Task »
From the entries that follow, copy exactly the lines beginning at the line holding "against 0.6 before." and continuing through the line holding "no run shows.".

[Dataset excerpts]
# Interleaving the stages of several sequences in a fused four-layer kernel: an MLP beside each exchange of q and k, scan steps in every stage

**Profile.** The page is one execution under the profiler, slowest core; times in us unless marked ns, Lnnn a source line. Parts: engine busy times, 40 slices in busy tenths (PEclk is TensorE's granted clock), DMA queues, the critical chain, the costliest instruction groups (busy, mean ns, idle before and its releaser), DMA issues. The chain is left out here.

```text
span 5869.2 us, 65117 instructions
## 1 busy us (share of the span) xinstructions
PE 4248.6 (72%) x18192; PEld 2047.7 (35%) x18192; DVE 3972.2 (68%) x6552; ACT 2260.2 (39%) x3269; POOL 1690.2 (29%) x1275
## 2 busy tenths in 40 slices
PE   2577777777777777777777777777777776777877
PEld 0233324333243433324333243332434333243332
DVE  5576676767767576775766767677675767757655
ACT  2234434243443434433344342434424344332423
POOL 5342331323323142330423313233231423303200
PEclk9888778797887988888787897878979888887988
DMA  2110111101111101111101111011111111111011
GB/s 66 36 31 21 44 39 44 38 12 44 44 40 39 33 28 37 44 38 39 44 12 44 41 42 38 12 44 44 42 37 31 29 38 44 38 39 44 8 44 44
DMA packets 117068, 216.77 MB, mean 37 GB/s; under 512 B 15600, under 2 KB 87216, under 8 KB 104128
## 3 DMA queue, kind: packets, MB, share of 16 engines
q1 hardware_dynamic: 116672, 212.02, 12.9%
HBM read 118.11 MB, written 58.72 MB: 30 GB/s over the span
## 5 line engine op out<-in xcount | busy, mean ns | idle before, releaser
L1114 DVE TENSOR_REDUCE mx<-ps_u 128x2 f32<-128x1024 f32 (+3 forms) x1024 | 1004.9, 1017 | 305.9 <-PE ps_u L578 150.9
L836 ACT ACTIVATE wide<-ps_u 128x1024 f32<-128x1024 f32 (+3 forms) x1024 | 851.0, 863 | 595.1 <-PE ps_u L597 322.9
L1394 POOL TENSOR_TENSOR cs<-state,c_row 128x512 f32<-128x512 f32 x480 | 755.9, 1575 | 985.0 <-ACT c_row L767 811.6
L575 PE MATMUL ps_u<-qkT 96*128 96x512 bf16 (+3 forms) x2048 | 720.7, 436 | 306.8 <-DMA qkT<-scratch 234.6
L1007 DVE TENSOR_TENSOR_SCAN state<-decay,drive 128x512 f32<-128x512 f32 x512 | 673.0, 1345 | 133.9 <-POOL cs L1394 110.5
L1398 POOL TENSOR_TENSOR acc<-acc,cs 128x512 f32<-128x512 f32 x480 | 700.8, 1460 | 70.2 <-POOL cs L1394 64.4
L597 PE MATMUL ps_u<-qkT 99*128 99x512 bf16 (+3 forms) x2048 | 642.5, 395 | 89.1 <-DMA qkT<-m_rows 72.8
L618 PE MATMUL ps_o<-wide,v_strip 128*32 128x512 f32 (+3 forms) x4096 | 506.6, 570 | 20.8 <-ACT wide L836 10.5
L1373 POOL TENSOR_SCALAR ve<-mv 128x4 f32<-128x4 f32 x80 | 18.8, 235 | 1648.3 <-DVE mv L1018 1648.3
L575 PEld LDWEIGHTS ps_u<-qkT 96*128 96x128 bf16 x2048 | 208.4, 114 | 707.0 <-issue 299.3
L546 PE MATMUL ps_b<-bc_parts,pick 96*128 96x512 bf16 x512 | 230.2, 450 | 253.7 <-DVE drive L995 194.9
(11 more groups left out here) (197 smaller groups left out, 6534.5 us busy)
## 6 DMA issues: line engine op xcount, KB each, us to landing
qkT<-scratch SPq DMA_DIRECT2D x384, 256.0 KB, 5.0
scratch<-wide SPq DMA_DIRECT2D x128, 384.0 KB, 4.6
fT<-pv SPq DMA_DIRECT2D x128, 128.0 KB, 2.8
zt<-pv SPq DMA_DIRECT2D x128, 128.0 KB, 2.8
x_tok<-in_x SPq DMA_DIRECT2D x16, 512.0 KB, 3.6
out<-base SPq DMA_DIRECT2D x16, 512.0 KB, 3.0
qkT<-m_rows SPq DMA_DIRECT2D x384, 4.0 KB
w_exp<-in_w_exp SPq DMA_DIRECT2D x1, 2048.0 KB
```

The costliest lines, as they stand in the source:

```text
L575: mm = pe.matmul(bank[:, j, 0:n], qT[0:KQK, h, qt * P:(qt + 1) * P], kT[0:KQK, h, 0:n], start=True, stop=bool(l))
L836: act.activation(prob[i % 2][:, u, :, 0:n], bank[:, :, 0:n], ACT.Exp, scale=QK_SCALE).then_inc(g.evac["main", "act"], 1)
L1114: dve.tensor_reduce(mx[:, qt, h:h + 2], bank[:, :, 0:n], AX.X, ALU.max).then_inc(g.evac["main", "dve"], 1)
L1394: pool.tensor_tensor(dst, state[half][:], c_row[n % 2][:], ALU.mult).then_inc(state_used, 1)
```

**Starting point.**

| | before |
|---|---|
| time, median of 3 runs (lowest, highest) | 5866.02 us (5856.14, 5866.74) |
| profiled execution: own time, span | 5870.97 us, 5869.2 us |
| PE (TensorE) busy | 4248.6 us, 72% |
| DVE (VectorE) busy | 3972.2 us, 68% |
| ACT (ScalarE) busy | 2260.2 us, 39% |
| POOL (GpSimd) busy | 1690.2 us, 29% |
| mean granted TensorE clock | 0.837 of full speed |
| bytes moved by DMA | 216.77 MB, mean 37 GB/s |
==
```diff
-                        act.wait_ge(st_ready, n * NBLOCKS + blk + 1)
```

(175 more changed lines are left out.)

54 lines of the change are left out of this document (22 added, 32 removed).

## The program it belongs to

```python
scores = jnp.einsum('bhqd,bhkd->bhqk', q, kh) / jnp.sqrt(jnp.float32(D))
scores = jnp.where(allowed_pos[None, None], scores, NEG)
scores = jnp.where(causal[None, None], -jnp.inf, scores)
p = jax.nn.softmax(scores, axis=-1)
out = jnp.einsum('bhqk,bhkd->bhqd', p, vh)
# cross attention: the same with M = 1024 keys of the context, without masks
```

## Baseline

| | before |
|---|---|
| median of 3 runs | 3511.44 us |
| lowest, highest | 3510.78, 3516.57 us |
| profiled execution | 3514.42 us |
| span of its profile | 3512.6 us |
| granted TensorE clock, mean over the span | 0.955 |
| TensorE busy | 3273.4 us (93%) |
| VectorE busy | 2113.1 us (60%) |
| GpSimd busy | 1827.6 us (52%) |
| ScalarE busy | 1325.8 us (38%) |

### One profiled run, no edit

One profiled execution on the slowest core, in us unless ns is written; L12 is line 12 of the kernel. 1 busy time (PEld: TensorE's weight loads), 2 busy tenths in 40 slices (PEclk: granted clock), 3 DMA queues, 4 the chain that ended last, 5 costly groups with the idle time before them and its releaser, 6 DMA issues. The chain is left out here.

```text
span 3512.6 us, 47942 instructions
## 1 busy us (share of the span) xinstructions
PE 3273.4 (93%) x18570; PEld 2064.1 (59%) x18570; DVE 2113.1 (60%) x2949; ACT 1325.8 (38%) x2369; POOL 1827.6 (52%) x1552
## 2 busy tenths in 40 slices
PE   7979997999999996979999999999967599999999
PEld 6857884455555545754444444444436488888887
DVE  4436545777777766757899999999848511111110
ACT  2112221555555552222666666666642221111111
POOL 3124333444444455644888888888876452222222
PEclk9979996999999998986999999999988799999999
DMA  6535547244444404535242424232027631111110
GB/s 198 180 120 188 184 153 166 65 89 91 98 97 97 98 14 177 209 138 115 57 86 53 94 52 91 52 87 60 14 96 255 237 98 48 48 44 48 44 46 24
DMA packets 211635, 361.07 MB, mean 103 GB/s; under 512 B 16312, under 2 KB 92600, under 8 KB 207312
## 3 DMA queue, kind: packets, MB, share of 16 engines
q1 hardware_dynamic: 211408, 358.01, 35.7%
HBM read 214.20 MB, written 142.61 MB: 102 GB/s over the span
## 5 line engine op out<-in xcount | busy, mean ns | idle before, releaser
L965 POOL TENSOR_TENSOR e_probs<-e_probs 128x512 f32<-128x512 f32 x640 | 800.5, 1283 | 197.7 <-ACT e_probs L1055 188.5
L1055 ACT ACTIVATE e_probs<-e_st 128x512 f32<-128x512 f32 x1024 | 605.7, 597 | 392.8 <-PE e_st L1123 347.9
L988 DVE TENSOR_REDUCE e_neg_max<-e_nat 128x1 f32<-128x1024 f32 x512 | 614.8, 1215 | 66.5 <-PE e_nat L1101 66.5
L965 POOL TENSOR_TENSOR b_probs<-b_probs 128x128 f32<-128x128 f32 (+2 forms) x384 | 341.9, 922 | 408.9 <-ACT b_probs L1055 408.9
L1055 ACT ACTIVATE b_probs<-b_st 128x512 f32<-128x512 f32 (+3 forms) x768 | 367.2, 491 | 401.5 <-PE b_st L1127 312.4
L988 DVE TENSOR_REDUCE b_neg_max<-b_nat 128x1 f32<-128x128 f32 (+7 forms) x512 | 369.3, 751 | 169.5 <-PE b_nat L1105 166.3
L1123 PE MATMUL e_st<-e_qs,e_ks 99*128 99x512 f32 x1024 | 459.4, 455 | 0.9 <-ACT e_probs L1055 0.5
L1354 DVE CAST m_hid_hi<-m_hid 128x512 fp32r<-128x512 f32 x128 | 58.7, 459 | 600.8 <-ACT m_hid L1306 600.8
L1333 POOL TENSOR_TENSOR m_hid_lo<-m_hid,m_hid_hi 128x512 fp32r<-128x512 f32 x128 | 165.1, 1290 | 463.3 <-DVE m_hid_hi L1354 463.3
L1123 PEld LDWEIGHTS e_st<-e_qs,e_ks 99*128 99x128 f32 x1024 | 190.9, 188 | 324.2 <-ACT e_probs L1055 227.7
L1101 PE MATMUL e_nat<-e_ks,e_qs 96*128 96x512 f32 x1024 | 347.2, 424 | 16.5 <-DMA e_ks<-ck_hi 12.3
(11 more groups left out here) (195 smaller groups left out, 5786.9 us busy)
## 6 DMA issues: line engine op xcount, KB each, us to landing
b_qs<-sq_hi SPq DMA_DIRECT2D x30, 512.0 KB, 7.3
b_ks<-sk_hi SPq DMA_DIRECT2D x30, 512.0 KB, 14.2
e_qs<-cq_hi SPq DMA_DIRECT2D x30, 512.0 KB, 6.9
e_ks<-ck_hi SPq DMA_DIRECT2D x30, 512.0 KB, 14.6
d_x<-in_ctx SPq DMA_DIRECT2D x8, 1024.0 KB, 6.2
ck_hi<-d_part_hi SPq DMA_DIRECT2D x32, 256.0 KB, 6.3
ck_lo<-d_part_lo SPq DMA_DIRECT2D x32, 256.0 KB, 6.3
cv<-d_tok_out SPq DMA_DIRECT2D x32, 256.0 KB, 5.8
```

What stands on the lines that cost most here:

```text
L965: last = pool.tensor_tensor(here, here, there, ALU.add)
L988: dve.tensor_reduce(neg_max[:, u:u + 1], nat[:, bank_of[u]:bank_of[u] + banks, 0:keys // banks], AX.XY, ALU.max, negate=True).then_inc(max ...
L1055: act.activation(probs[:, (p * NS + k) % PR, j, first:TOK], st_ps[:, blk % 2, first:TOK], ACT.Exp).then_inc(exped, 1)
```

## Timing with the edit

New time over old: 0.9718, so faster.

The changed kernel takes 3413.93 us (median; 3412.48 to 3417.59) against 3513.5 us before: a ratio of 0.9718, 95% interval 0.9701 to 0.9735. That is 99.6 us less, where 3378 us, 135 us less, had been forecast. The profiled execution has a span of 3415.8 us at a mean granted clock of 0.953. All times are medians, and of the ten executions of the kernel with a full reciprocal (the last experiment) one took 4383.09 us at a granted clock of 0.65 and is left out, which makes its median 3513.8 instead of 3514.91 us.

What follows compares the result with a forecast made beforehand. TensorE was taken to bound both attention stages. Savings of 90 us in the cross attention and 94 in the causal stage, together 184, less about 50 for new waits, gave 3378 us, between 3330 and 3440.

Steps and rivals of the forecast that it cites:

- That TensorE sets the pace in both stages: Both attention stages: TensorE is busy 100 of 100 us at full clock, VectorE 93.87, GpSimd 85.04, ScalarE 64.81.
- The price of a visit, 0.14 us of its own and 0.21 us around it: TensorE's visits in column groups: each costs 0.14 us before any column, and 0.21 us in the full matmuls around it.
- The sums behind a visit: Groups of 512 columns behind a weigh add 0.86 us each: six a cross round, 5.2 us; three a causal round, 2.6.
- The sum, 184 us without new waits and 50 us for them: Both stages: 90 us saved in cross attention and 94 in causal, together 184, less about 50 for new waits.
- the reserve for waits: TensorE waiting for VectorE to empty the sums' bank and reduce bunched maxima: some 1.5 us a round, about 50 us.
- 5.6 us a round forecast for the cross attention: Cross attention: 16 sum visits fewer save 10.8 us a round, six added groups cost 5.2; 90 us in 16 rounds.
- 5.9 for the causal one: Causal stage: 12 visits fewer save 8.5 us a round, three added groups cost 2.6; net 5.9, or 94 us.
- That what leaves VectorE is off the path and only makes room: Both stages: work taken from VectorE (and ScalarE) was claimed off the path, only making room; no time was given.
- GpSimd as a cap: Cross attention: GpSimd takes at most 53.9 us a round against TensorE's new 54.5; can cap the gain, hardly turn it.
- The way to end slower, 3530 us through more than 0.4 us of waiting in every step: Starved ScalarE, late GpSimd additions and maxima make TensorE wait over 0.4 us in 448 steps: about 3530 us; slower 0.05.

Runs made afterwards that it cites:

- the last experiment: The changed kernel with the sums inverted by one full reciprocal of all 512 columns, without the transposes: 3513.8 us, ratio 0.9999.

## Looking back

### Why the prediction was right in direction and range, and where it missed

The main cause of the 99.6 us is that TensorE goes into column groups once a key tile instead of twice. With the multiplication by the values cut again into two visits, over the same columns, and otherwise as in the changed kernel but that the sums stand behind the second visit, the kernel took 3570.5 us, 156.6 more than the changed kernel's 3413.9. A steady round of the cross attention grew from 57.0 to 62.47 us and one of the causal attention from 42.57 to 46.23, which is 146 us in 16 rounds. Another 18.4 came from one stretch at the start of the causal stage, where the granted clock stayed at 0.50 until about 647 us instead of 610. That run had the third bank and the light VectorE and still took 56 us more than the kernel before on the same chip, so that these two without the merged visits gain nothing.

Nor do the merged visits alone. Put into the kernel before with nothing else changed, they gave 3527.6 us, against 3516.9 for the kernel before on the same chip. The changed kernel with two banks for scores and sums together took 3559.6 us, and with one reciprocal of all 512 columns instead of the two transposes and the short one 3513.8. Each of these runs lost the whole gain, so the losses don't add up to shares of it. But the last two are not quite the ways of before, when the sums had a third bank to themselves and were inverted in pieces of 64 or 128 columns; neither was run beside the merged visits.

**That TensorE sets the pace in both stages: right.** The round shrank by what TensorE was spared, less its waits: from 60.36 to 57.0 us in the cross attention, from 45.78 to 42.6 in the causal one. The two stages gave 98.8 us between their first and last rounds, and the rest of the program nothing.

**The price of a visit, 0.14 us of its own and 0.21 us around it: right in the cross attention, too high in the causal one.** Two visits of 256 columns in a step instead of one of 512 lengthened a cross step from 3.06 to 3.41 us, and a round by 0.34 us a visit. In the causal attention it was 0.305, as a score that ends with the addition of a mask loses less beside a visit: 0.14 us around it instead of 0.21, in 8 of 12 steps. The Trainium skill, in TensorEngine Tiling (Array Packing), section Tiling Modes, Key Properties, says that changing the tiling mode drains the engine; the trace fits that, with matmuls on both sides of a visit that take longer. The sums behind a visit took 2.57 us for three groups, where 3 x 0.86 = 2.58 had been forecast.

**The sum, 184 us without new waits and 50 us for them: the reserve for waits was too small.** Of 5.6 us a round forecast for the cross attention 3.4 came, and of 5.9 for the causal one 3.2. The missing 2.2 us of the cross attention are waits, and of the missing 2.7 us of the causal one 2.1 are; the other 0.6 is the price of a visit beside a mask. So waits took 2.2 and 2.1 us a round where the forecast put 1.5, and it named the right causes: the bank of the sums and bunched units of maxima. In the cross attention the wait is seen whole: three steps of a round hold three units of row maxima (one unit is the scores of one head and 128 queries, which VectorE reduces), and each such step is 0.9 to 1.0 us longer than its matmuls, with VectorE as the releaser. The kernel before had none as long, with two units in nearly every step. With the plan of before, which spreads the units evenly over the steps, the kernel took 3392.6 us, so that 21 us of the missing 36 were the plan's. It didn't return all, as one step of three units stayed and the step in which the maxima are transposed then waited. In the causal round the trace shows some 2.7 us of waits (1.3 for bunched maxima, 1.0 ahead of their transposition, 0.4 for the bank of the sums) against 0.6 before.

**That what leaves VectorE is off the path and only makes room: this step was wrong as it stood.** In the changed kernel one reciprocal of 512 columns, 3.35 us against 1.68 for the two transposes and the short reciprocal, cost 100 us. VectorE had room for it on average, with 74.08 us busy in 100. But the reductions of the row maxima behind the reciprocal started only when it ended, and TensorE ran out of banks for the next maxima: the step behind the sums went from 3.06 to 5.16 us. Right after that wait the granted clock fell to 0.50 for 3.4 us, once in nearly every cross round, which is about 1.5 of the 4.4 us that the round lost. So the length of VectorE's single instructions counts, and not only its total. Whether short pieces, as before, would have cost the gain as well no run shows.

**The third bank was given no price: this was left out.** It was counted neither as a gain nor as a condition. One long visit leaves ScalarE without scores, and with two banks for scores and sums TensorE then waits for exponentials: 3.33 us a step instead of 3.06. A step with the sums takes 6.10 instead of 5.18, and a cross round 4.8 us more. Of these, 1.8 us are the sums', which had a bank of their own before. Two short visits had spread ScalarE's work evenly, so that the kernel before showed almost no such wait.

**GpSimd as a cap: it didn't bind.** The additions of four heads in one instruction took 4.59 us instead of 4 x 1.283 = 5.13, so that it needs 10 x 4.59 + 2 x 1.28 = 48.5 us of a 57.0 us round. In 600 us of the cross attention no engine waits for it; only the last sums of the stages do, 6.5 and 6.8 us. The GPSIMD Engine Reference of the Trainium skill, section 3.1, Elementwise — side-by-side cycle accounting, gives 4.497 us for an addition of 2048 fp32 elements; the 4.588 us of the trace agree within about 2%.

Solution to this task »
**The sum, 184 us without new waits and 50 us for them: the reserve for waits was too small.** Of 5.6 us a round forecast for the cross attention 3.4 came, and of 5.9 for the causal one 3.2. The missing 2.2 us of the cross attention are waits, and of the missing 2.7 us of the causal one 2.1 are; the other 0.6 is the price of a visit beside a mask. So waits took 2.2 and 2.1 us a round where the forecast put 1.5, and it named the right causes: the bank of the sums and bunched units of maxima. In the cross attention the wait is seen whole: three steps of a round hold three units of row maxima (one unit is the scores of one head and 128 queries, which VectorE reduces), and each such step is 0.9 to 1.0 us longer than its matmuls, with VectorE as the releaser. The kernel before had none as long, with two units in nearly every step. With the plan of before, which spreads the units evenly over the steps, the kernel took 3392.6 us, so that 21 us of the missing 36 were the plan's. It didn't return all, as one step of three units stayed and the step in which the maxima are transposed then waited. In the causal round the trace shows some 2.7 us of waits (1.3 for bunched maxima, 1.0 ahead of their transposition, 0.4 for the bank of the sums) against 0.6 before.

**That what leaves VectorE is off the path and only makes room: this step was wrong as it stood.** In the changed kernel one reciprocal of 512 columns, 3.35 us against 1.68 for the two transposes and the short reciprocal, cost 100 us. VectorE had room for it on average, with 74.08 us busy in 100. But the reductions of the row maxima behind the reciprocal started only when it ended, and TensorE ran out of banks for the next maxima: the step behind the sums went from 3.06 to 5.16 us. Right after that wait the granted clock fell to 0.50 for 3.4 us, once in nearly every cross round, which is about 1.5 of the 4.4 us that the round lost. So the length of VectorE's single instructions counts, and not only its total. Whether short pieces, as before, would have cost the gain as well no run shows.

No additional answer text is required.